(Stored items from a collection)
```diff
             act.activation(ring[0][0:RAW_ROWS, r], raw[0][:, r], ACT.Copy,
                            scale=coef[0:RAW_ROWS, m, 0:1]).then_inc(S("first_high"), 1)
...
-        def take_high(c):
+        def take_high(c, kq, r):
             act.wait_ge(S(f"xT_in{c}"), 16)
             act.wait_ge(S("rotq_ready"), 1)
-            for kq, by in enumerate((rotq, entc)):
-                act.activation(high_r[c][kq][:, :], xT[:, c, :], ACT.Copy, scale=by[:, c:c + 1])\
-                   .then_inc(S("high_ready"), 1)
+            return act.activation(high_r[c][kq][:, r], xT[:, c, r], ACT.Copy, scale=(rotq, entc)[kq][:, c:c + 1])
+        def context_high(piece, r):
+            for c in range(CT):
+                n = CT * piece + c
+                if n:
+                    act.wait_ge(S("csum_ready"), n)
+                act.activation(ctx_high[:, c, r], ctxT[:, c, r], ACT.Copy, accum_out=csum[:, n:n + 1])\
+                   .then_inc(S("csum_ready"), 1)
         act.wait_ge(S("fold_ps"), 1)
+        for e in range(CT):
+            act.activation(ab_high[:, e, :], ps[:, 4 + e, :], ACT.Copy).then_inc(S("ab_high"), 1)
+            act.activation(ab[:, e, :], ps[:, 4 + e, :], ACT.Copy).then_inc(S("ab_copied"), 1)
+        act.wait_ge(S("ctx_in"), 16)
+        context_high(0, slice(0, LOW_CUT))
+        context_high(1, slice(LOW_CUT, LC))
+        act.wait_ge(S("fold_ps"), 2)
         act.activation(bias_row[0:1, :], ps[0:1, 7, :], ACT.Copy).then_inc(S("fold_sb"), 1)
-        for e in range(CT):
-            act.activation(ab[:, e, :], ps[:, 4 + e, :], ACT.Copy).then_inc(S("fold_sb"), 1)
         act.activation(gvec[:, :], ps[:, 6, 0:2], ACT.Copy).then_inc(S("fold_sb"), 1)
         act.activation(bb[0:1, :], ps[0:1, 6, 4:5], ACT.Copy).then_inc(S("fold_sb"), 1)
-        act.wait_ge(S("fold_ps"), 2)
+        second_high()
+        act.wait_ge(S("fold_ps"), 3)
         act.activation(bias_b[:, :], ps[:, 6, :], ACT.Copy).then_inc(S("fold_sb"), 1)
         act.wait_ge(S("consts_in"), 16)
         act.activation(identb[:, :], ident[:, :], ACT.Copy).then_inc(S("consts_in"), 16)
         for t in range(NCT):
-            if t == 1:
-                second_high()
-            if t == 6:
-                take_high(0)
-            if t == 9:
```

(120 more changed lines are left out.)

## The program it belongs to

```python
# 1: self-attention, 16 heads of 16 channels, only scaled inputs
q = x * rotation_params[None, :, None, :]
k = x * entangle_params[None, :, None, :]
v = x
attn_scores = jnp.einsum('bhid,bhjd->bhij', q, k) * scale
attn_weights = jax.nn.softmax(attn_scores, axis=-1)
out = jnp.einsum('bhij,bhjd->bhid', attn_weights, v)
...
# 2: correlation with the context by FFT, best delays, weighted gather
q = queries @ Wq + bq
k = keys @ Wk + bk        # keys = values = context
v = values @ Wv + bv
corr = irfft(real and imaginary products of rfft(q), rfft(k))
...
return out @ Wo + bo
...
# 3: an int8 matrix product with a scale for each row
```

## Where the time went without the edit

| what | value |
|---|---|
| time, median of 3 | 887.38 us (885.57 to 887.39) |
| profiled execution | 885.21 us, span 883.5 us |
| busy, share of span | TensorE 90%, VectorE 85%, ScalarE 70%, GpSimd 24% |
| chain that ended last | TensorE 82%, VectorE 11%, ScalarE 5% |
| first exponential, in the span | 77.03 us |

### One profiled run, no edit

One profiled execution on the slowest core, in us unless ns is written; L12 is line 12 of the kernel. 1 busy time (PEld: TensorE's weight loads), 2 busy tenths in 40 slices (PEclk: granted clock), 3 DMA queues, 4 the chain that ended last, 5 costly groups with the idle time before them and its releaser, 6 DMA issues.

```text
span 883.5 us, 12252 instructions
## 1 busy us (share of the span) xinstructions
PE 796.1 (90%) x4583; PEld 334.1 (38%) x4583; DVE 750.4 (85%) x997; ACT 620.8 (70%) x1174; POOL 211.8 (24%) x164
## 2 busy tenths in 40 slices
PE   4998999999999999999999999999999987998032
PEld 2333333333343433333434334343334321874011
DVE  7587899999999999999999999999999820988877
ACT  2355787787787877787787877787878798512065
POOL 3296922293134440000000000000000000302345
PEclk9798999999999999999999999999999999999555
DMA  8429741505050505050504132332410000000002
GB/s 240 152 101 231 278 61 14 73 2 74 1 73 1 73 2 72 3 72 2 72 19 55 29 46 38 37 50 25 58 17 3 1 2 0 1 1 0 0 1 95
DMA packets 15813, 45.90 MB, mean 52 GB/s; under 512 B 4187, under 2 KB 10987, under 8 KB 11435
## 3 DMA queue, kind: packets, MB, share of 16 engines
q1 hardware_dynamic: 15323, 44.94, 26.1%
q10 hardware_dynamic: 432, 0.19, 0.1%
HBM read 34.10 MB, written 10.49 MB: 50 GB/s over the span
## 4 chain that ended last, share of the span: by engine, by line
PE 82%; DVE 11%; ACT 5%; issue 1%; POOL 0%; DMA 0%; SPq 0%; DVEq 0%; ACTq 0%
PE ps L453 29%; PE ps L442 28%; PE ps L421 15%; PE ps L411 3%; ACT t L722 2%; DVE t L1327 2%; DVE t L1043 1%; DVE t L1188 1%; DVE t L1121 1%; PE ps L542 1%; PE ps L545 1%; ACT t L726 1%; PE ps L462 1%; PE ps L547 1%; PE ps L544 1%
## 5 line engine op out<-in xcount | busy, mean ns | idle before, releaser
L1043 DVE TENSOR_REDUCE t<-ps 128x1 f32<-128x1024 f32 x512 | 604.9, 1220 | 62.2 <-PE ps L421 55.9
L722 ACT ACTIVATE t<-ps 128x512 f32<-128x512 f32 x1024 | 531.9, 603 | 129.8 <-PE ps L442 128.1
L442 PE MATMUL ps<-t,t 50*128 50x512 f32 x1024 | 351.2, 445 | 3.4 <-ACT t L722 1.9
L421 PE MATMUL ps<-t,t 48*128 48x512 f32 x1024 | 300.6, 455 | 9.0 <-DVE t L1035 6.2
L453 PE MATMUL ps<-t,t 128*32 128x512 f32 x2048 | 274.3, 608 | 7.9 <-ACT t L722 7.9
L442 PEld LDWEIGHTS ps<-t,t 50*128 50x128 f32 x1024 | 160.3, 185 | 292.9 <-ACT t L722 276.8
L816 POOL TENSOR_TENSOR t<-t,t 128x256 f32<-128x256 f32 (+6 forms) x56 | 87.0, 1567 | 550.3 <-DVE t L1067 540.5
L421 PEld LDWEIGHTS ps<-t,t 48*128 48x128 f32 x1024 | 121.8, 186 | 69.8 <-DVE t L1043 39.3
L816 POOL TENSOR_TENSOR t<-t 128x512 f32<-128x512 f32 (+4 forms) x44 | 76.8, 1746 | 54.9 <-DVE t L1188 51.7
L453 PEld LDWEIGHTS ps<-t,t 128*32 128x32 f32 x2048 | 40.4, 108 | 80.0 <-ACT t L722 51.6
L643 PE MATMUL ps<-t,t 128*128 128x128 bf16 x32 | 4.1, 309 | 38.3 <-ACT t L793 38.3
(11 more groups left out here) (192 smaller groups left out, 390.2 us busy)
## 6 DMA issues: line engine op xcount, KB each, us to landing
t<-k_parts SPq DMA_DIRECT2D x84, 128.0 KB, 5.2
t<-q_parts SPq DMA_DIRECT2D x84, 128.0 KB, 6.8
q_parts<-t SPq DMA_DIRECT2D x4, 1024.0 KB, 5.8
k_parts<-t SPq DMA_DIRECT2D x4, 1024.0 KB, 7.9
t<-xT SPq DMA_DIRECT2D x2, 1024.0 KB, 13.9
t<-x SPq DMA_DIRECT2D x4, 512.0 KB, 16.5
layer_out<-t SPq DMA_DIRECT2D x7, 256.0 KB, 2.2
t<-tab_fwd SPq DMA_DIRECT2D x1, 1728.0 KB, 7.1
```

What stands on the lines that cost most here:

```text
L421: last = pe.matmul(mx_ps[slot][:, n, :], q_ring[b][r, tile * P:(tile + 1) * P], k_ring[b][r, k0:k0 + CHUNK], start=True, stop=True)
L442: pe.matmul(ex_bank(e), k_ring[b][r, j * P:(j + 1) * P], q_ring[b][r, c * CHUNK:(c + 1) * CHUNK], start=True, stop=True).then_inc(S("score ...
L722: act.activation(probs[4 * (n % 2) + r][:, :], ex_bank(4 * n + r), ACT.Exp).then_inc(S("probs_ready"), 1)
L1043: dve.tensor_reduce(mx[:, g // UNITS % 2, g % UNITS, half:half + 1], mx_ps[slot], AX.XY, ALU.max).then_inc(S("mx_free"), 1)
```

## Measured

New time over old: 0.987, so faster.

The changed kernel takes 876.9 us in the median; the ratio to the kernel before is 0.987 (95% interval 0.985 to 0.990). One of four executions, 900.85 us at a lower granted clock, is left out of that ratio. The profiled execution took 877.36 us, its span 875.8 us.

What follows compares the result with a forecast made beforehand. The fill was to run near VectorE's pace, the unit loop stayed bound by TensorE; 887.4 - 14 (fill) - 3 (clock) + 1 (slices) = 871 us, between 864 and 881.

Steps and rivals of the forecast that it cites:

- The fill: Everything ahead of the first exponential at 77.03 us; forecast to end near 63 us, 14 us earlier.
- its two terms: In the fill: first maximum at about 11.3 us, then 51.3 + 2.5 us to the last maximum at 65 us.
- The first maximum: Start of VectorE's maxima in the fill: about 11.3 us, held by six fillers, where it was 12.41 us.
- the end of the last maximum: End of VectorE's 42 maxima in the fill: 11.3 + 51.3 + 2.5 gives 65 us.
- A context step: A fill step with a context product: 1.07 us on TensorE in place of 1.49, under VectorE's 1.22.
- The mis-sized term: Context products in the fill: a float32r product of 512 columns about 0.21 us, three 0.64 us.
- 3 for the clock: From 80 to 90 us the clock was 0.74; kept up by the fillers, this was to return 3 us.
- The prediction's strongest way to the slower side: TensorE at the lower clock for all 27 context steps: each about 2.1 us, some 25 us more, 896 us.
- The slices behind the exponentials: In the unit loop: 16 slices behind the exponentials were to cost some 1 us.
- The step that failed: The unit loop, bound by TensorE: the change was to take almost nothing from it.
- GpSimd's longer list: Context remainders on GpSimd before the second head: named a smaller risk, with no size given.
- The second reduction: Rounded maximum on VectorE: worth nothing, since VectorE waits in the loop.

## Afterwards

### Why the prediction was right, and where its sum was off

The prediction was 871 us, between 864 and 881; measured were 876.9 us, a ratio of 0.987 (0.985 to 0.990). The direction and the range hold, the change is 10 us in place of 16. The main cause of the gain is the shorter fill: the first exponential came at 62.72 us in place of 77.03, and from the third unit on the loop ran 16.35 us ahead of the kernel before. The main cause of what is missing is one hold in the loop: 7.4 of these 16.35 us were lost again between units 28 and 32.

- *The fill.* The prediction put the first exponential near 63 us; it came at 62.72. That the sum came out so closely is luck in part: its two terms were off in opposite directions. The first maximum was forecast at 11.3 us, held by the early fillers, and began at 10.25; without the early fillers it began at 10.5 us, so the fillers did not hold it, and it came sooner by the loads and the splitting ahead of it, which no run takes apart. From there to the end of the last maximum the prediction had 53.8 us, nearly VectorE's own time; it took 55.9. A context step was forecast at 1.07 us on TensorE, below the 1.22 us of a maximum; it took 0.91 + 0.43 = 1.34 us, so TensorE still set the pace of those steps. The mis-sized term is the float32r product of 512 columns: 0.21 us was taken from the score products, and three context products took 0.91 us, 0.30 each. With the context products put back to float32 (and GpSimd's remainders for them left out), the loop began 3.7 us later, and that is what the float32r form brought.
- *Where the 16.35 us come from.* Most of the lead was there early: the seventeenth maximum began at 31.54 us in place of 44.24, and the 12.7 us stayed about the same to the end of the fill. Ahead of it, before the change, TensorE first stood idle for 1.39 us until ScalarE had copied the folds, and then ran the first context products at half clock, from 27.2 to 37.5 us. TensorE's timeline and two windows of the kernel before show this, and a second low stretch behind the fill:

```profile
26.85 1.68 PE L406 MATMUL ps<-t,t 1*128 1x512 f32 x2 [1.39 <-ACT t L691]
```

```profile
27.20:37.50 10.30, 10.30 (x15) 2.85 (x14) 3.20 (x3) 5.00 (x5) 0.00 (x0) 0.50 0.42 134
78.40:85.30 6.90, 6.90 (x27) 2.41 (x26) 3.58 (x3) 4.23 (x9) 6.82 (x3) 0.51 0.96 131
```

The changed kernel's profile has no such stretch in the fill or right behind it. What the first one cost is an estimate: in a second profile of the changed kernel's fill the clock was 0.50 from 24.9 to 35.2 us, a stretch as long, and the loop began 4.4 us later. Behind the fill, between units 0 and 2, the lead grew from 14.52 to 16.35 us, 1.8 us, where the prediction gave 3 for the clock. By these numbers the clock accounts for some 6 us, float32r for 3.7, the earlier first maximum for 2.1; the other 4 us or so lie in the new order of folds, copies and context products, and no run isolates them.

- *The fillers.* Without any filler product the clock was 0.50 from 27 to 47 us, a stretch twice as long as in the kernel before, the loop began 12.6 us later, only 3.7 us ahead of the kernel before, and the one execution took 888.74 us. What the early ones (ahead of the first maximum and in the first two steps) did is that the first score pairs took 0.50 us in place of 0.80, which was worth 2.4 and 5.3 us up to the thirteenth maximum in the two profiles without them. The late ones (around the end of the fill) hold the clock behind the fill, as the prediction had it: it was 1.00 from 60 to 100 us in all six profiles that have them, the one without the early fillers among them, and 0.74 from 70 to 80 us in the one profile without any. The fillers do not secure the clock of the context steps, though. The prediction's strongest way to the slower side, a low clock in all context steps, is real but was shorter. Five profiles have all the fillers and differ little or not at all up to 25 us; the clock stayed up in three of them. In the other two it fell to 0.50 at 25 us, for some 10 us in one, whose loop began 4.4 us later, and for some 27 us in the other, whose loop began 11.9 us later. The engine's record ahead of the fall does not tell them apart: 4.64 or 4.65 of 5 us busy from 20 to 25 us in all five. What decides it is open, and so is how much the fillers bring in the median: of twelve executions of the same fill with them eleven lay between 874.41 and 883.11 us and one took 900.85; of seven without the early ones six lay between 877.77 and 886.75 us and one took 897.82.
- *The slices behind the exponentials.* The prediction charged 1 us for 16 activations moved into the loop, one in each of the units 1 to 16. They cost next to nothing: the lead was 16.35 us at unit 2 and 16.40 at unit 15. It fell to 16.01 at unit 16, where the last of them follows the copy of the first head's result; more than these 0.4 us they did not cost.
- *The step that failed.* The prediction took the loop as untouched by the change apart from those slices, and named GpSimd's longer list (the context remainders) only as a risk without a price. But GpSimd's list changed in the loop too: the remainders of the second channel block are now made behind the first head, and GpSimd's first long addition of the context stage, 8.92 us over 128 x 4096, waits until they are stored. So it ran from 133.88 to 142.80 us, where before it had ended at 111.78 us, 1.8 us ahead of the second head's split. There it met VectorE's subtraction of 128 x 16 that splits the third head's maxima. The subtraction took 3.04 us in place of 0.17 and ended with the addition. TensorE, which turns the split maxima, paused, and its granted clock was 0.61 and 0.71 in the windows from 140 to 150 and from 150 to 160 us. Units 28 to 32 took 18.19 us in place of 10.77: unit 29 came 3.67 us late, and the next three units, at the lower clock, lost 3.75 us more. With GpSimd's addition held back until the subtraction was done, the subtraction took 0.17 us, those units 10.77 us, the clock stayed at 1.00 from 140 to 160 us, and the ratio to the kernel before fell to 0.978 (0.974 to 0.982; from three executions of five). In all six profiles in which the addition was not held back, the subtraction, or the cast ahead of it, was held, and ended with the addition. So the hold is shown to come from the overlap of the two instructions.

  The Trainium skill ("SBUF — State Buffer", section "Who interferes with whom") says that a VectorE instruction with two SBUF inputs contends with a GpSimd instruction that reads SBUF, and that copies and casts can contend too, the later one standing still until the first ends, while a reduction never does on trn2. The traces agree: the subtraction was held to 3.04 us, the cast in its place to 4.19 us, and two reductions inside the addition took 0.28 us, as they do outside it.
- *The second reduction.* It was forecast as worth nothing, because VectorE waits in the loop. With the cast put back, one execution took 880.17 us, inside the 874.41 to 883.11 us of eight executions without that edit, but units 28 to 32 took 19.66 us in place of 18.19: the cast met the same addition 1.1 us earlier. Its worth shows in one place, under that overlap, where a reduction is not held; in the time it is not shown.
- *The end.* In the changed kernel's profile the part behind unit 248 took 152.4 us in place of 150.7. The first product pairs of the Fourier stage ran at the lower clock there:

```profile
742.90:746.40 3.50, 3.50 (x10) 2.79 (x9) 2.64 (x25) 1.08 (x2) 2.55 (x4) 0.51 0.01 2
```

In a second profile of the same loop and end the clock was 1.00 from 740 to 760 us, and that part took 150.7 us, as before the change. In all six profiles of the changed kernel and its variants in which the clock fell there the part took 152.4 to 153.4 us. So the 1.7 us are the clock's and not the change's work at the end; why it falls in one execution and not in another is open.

_Work instructions_: Which lines above hold the word "mean"? Copy each of them.

_Solved problem_:
DMA packets 15813, 45.90 MB, mean 52 GB/s; under 512 B 4187, under 2 KB 10987, under 8 KB 11435
## 5 line engine op out<-in xcount | busy, mean ns | idle before, releaser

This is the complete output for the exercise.